Faithful readers will remember the horrendous problems that our family experienced when somebody stole our car about a year ago. Well this is like one of these Hollywood movies—just when you think the hero has escaped unscathed, he’s being attacked by the same villain again but much more violently!

Our Honda’s electrical wiring failed miserably recently and left us riding around in the dark—no brake lights, no back lights, no dashboard lights and no gear box lights.

I refer to it as the Morgentaler Curse—a curse that is levelled against all of us pro-lifers—but especially against people who write bad things about Henry in the Interim.

I was driving along at night when all the lights inside the car went out. I got out and found that the back and brake lights weren’t on either. I thought: “no sweat,” and began to sing: “Somewhere a fuse has blown.” I drove into my favourite garage the next morning and $46.00 later a mechanic had found the problem—a blown fuse.

I hadn’t driven the car five minutes when the same problem occurred.

Pfft—out went the lights! The good news was that the front headlights still worked, the turn signals worked and the flasher signals worked. I put the flasher signals on and the car looked like a Christmas tree driving along. Helpful people in other cars signalled that our flashers were on and our back lights and brake lights weren’t. We would nod a smile politely and ignore them.

I decided that I would take our Honda home to the dealer. If anybody could fix it in a hurry—it would be them. They were willing to try– at $72.00 an hour. I decided that I would wait and five hours later I was still there! I had read every scrap of paper in the lobby and I was even hungrily eyeing a Chinese newspaper on the end table. I kept multiplying $72.00 by five.

Finally I got up and complained to a very nice service representative: “Where is my car? Has somebody stolen it? Please tell me? They build on assembly lines faster than this?”

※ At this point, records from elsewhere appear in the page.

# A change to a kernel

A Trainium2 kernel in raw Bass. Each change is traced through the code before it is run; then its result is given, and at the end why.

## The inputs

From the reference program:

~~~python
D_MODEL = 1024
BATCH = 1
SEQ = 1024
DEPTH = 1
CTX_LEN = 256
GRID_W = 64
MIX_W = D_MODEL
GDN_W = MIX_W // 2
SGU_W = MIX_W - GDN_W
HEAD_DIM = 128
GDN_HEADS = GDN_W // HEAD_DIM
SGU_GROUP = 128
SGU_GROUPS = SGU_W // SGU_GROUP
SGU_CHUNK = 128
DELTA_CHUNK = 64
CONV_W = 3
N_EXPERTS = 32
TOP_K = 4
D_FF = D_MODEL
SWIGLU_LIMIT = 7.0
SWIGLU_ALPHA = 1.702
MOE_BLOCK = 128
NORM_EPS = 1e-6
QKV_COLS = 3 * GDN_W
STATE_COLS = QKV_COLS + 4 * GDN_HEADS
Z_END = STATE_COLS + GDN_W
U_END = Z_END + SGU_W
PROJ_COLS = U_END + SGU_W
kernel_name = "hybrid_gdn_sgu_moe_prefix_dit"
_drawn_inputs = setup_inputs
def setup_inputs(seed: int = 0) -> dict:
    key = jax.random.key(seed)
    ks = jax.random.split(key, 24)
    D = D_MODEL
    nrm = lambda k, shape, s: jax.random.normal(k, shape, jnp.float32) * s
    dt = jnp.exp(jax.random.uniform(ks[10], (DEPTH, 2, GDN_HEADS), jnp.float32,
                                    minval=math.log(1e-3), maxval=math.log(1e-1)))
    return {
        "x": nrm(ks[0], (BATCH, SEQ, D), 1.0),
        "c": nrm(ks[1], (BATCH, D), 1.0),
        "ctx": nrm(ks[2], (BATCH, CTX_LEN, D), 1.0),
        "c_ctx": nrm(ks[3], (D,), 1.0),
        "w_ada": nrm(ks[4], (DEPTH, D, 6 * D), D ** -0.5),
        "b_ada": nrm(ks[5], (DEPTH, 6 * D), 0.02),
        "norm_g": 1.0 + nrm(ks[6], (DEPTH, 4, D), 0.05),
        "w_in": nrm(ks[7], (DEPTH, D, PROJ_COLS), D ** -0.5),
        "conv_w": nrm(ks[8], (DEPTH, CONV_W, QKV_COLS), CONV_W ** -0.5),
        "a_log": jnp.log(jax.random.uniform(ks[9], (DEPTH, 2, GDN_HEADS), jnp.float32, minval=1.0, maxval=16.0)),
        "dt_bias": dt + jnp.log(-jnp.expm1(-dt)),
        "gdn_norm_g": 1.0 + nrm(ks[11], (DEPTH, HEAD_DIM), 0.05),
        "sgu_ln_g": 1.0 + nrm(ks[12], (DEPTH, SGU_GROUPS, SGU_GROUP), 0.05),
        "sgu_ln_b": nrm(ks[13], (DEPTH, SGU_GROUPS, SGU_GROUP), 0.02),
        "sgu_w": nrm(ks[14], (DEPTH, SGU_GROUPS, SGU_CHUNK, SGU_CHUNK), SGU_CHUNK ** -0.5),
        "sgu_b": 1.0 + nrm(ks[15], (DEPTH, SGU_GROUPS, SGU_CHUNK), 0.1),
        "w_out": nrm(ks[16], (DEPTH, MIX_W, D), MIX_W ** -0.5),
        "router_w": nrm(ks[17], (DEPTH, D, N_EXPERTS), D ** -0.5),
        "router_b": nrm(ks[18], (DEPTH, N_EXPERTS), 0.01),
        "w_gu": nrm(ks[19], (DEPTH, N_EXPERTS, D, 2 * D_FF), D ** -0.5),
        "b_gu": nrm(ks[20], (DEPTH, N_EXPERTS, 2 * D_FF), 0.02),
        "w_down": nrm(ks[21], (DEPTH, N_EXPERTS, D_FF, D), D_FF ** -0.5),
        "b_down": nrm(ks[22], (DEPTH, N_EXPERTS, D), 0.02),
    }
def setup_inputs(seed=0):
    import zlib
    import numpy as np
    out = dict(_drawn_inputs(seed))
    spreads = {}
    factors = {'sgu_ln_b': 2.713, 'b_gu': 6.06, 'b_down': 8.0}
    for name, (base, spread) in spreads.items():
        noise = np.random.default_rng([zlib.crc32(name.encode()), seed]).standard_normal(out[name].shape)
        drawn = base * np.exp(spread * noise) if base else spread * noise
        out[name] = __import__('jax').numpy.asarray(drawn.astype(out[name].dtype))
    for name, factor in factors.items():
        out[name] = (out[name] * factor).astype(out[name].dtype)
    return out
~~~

I told him that there were four adults in our house going in four different directions and we desperately needed the car. The service rep said that they had failed to solve the problem and suggested taking it home and getting it into the garage very early in the morning and he promised to start work on it immediately.

Day after day I would crawl out of bed and get the car to the garage by seven a.m., walk a mile home only to find out at the end of each day that a whole army of white-coated men had failed to solve the electrical problem.

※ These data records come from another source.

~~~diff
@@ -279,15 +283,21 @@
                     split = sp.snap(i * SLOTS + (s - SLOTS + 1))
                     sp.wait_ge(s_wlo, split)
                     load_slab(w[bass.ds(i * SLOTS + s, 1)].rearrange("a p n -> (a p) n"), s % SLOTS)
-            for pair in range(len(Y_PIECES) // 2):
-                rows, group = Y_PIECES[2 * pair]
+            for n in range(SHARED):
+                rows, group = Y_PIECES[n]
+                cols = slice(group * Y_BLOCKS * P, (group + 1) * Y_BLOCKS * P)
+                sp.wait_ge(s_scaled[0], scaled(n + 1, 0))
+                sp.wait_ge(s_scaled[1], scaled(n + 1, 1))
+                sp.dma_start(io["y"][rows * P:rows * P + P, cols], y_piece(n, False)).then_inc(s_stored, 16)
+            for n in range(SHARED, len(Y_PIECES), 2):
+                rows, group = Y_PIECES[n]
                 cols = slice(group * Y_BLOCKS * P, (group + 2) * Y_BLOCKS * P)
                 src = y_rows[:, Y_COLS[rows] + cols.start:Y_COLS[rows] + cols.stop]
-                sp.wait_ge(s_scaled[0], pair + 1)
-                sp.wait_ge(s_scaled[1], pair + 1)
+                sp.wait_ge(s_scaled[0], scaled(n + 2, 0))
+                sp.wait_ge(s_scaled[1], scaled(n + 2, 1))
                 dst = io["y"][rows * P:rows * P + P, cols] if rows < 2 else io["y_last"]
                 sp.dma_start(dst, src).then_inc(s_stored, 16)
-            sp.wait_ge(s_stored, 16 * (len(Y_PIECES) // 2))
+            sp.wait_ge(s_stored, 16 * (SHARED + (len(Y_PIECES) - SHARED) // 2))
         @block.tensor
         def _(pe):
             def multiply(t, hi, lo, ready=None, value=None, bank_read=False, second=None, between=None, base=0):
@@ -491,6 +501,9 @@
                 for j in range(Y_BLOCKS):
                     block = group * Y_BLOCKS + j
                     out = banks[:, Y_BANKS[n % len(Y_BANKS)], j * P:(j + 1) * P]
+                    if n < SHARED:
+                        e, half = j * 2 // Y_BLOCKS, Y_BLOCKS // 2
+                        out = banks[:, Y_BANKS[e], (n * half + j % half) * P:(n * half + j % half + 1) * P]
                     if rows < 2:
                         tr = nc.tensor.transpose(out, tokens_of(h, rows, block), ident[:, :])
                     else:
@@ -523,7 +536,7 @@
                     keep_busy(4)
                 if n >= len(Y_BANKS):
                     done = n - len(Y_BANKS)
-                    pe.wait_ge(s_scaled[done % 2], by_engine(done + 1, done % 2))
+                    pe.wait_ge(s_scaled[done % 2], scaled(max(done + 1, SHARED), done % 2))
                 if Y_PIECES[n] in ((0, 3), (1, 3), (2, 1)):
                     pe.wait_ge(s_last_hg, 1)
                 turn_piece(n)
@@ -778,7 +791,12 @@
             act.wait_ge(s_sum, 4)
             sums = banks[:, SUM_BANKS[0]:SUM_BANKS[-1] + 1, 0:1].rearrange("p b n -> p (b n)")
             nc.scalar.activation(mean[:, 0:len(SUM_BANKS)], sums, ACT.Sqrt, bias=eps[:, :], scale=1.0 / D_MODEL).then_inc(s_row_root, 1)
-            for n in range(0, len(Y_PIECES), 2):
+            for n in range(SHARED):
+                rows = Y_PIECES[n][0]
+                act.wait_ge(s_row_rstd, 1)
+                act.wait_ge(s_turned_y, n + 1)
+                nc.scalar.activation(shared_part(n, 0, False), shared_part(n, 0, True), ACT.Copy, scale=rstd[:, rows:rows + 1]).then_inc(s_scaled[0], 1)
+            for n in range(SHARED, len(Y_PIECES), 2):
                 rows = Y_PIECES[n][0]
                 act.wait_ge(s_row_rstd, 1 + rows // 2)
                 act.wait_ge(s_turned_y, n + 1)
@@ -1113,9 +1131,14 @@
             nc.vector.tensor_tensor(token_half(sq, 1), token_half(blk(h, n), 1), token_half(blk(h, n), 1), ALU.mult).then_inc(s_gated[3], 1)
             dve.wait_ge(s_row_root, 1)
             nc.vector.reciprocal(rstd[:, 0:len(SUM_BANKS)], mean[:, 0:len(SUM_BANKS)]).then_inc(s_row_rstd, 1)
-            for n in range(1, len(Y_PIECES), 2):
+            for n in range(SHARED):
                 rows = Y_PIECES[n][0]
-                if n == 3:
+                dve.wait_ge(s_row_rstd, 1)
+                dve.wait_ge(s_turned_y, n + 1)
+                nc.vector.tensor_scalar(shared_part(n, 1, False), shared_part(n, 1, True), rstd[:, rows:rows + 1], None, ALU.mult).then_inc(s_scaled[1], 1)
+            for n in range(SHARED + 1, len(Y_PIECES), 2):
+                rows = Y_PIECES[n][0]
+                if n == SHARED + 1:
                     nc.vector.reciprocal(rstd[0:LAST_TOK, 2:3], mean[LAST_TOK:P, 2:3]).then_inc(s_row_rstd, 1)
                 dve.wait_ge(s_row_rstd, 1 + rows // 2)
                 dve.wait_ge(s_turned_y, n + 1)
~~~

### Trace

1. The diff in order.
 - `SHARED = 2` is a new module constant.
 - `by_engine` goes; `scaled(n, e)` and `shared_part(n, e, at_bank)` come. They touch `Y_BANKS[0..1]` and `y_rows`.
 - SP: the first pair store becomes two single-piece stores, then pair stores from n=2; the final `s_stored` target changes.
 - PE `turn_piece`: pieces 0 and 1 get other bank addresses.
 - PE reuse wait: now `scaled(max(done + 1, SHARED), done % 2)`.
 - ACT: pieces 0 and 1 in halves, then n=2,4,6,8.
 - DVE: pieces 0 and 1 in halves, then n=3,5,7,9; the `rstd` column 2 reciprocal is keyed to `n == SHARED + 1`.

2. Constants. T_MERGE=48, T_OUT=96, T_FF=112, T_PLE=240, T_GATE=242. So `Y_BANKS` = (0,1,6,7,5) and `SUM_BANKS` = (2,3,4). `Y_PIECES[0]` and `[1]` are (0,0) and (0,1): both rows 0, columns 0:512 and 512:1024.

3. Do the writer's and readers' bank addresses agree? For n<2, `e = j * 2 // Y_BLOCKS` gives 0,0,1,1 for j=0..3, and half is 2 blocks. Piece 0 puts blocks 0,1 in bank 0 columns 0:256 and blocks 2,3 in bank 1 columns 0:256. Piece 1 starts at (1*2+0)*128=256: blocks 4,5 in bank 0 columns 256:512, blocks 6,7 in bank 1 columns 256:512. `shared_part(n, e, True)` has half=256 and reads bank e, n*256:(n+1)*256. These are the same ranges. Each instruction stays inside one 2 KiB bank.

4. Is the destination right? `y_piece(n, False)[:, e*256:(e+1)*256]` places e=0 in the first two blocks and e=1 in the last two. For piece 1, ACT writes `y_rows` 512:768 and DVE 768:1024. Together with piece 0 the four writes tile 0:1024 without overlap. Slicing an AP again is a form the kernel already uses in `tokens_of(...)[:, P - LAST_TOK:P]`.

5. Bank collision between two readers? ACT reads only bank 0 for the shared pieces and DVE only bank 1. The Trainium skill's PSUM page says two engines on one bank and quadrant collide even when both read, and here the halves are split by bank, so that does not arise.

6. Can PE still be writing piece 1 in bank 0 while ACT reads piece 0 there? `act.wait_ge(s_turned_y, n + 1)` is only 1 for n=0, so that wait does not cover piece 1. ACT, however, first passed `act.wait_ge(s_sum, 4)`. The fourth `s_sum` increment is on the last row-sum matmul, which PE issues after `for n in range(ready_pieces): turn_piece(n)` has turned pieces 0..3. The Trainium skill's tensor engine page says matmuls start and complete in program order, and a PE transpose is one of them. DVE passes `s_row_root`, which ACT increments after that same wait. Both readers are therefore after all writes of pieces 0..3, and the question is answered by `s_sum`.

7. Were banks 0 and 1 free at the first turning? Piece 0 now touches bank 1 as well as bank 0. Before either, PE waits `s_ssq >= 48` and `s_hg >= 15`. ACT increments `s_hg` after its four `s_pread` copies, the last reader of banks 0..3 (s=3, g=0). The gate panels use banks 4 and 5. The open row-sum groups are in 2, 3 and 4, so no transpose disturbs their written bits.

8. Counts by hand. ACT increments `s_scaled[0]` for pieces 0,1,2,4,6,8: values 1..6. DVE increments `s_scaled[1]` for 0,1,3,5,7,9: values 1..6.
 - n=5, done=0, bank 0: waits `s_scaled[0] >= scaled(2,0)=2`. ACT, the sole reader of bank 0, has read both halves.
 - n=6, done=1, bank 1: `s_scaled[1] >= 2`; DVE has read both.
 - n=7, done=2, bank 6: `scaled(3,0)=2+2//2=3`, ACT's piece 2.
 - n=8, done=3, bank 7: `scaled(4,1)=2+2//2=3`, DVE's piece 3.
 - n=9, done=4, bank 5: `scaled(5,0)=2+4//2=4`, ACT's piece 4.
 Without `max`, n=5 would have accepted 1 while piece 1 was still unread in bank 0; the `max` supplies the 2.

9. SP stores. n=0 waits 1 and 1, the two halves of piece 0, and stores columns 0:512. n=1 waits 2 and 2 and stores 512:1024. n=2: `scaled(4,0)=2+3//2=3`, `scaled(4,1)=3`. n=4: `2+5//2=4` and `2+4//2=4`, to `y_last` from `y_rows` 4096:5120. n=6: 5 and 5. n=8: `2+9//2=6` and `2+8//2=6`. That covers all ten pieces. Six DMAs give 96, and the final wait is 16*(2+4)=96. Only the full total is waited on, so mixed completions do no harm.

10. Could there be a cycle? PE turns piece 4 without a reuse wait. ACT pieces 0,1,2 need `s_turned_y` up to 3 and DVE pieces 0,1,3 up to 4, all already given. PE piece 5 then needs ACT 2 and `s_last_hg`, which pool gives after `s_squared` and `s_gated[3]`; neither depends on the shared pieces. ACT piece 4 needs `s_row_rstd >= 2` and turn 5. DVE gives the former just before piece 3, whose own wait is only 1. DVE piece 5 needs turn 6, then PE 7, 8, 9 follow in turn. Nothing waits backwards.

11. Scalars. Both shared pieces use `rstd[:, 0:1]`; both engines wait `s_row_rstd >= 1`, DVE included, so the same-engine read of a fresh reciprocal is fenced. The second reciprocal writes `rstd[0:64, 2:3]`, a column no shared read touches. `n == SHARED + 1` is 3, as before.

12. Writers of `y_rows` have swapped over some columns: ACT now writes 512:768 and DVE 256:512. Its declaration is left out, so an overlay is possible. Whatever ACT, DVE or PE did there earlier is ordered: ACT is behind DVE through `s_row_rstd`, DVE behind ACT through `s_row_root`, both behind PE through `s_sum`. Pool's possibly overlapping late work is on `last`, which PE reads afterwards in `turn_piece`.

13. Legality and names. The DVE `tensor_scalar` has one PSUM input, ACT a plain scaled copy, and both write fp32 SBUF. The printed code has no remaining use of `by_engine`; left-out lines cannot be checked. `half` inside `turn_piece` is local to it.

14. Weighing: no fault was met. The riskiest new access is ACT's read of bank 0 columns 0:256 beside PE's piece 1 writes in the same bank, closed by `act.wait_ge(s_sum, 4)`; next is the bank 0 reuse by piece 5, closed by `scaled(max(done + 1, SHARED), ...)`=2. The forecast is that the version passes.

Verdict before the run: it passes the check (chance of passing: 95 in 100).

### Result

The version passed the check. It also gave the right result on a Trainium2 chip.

Then they came up with a villain! The car had been in a bad accident and the front end showed serious damages that had been fixed. I told them that the car had been stolen a year ago using a phony key and had cleared a four-foot ditch and ended up imbedded in the front lawn of somebody’s house a few miles away. But five month’s had elapsed since then and we hadn’t had any electrical problems.

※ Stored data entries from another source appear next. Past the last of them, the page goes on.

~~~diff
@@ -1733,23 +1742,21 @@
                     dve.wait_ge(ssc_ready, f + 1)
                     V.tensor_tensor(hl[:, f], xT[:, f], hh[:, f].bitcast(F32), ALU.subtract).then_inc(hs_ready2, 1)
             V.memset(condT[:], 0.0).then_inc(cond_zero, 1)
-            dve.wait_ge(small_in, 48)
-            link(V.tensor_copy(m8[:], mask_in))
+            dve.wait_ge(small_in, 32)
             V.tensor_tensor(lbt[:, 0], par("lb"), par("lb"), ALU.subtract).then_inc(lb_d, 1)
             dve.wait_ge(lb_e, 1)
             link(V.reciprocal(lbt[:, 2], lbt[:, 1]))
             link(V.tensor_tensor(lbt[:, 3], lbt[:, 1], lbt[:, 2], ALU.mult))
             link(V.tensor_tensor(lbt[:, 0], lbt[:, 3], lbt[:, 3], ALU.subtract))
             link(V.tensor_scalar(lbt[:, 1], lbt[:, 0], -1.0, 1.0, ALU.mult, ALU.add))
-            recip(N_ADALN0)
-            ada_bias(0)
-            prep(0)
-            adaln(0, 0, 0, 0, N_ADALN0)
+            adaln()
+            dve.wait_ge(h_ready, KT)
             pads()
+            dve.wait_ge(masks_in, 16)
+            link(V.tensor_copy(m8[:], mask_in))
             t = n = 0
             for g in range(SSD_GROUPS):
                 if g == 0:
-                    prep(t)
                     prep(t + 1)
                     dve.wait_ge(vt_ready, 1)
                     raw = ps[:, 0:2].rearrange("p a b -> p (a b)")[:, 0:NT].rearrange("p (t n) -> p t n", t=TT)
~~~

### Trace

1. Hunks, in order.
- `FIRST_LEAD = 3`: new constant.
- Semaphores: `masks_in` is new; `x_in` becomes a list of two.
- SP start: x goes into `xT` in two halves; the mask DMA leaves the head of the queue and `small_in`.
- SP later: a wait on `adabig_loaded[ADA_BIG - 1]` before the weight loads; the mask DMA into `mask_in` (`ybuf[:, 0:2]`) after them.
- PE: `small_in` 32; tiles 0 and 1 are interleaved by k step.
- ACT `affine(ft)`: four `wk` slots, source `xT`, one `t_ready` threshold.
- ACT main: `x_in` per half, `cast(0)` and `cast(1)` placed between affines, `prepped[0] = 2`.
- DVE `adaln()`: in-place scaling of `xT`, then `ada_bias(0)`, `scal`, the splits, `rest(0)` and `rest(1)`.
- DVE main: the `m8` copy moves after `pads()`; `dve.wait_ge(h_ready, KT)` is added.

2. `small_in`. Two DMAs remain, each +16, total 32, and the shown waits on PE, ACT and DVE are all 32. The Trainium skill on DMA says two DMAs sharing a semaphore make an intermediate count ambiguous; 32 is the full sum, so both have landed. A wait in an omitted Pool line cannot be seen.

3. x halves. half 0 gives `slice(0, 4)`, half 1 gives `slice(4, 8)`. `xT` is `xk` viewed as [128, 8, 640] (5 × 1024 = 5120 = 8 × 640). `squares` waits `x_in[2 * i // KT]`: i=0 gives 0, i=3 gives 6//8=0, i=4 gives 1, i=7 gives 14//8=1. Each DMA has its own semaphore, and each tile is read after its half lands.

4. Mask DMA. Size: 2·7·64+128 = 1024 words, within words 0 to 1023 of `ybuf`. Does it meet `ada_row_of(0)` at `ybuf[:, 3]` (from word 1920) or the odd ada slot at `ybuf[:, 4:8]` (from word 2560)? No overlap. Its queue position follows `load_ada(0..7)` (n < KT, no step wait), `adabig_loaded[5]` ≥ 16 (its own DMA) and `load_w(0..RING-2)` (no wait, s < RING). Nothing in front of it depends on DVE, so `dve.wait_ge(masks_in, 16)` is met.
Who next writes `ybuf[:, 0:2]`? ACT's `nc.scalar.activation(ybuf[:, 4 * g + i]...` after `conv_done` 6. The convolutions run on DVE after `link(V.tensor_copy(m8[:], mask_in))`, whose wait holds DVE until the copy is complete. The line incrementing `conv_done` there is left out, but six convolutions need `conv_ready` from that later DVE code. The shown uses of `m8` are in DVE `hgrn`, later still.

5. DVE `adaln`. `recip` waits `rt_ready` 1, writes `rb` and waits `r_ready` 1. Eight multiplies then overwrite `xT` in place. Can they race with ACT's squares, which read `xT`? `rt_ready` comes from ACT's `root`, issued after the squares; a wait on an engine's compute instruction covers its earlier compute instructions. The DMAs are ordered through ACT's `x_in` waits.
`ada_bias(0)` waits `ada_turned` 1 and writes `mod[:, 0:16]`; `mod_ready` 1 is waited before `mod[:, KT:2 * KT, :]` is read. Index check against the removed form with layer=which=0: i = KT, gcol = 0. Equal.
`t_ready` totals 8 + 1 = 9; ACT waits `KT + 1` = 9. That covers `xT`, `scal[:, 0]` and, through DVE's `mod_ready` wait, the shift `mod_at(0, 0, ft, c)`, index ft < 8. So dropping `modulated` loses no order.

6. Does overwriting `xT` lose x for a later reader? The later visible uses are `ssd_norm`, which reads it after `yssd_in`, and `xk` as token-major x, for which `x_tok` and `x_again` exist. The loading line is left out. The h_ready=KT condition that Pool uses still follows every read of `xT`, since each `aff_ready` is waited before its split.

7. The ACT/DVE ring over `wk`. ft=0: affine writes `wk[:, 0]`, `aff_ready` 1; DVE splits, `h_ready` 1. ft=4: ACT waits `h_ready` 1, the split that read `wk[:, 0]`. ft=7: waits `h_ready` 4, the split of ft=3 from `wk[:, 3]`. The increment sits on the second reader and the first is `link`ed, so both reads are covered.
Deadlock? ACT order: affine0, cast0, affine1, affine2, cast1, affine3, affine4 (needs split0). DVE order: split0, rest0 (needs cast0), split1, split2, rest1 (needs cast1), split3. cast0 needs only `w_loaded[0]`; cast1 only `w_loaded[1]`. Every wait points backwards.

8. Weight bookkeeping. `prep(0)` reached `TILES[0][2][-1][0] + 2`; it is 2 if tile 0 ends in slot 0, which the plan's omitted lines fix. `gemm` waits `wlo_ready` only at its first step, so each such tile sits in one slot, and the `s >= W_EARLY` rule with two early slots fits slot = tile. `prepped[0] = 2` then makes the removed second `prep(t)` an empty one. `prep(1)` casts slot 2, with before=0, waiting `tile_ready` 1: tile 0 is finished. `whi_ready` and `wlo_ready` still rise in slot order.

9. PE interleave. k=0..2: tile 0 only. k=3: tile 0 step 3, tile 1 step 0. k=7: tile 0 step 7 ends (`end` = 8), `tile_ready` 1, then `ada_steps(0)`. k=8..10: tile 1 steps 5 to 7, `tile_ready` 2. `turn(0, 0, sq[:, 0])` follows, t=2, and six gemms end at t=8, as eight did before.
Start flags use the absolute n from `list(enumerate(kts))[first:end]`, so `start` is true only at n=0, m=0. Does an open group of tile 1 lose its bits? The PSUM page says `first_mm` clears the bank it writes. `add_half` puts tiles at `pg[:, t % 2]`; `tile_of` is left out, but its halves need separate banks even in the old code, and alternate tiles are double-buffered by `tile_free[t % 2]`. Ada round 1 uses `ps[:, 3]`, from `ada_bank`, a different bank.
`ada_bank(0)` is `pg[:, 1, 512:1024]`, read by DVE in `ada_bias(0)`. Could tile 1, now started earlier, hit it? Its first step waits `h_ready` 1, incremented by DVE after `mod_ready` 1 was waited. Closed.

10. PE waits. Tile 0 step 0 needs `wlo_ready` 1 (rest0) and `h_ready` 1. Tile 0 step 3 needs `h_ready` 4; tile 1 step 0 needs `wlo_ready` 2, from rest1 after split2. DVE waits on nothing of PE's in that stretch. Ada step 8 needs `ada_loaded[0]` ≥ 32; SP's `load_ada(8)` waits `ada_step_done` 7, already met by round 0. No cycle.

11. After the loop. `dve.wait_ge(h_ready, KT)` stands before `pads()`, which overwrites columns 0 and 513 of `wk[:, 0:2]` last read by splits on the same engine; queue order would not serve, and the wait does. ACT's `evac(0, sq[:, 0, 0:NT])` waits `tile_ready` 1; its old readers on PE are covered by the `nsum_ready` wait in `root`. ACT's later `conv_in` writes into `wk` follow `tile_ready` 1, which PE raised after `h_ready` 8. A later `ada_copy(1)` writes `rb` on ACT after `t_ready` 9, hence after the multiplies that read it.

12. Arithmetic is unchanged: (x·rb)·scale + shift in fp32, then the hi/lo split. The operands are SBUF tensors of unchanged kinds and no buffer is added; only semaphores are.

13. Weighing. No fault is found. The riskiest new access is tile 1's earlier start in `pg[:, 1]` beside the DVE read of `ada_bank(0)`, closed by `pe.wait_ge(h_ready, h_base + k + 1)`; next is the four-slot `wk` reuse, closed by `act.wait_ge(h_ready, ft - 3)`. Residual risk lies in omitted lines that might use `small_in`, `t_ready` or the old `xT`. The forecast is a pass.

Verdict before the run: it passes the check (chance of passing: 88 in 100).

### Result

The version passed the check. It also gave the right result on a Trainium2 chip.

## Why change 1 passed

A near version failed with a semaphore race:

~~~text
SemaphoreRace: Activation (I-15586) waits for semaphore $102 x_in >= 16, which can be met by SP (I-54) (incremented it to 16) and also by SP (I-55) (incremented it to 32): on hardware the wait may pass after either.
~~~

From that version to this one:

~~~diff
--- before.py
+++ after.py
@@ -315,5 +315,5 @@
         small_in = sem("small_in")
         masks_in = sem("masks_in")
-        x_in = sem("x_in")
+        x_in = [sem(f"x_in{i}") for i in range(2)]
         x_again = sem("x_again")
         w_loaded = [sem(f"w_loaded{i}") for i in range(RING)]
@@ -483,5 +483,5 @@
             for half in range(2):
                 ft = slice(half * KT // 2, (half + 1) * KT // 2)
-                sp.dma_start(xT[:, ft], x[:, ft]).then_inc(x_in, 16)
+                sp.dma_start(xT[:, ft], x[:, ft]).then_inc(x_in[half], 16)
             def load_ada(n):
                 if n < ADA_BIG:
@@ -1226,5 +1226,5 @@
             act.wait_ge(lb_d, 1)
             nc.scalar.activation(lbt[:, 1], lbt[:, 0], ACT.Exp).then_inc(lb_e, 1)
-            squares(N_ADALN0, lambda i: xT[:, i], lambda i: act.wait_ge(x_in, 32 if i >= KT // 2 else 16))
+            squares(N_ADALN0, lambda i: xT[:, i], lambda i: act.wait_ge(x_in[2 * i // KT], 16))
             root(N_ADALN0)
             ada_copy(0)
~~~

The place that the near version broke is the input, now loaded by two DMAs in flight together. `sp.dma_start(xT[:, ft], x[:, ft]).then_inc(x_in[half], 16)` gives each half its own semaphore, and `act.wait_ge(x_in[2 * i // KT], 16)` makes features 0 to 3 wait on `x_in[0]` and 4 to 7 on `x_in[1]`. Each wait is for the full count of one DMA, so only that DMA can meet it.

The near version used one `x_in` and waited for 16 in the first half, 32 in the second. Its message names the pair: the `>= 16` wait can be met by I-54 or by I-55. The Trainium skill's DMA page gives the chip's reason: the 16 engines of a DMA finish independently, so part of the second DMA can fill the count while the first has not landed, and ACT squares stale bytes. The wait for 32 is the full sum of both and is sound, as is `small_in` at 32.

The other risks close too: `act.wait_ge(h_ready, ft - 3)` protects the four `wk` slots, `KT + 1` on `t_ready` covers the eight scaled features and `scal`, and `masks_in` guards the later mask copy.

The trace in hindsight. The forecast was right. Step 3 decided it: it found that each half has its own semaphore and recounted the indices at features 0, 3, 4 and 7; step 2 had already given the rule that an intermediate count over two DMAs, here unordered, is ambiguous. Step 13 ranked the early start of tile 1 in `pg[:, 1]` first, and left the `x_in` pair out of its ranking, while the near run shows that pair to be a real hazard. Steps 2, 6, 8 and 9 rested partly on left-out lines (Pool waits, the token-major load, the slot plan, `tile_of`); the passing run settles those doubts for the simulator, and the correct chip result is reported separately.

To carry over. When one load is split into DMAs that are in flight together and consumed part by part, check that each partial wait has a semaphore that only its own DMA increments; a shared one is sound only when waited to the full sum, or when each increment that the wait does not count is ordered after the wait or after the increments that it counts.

I suggested they get an electrical expert from Honda head office and they did. He worked on it extensively and he failed to solve the problem! The service rep said that there are four or five harnesses(I thought they were for horses) that contain a multitude of very fine wires that run from the front to the back attached to the frame and one of these wires inside must have been shorting out. To replace each one would run about        hundred dollars each plus labour! I told him: “I came in here for a lousy fuse and now you want a mortgage on my house!”

The service rep had the painful look of an aircraft designer that has just seen his newly designed plane crash into the ground. He said: “Why don’t you get your insurance company to pay for it because we believe it was definitely caused by the accident.”

I called the insurance company and told them about the delayed car problems we were having and they were sympathetic and were willing to send an adjuster to look at it. At the request of the garage—I even brought in the detailed bill for repairs to the Honda service manager for possible leads as to solving the electrical problem. I was in and out of the place so often that I suggested to the service rep that if we kept this up—we might be exchanging Christmas cards.

Time and time again they would take the car out (using our gas) for a run and it worked perfectly and then mysteriously (The Morgentaler Curse) it would conk out. Finally after they thought they had fixed the problem and we were allowed to test run the car over a period of days—one of the rear lights went out. I took it back to the service rep and he looked at me very sadly and said to leave it with them just once more.

I came in the next day and the service rep said: “I’m sorry Mr. Kennedy, we’ve got bad news for you. We shot your Honda and buried it out in the back lot.”

I’m only kidding. They actually put extra big fuses in the car and gave me a whole pocket full of them to carry with me at all times. If you see me parked along the–you’ll know what I’m doing.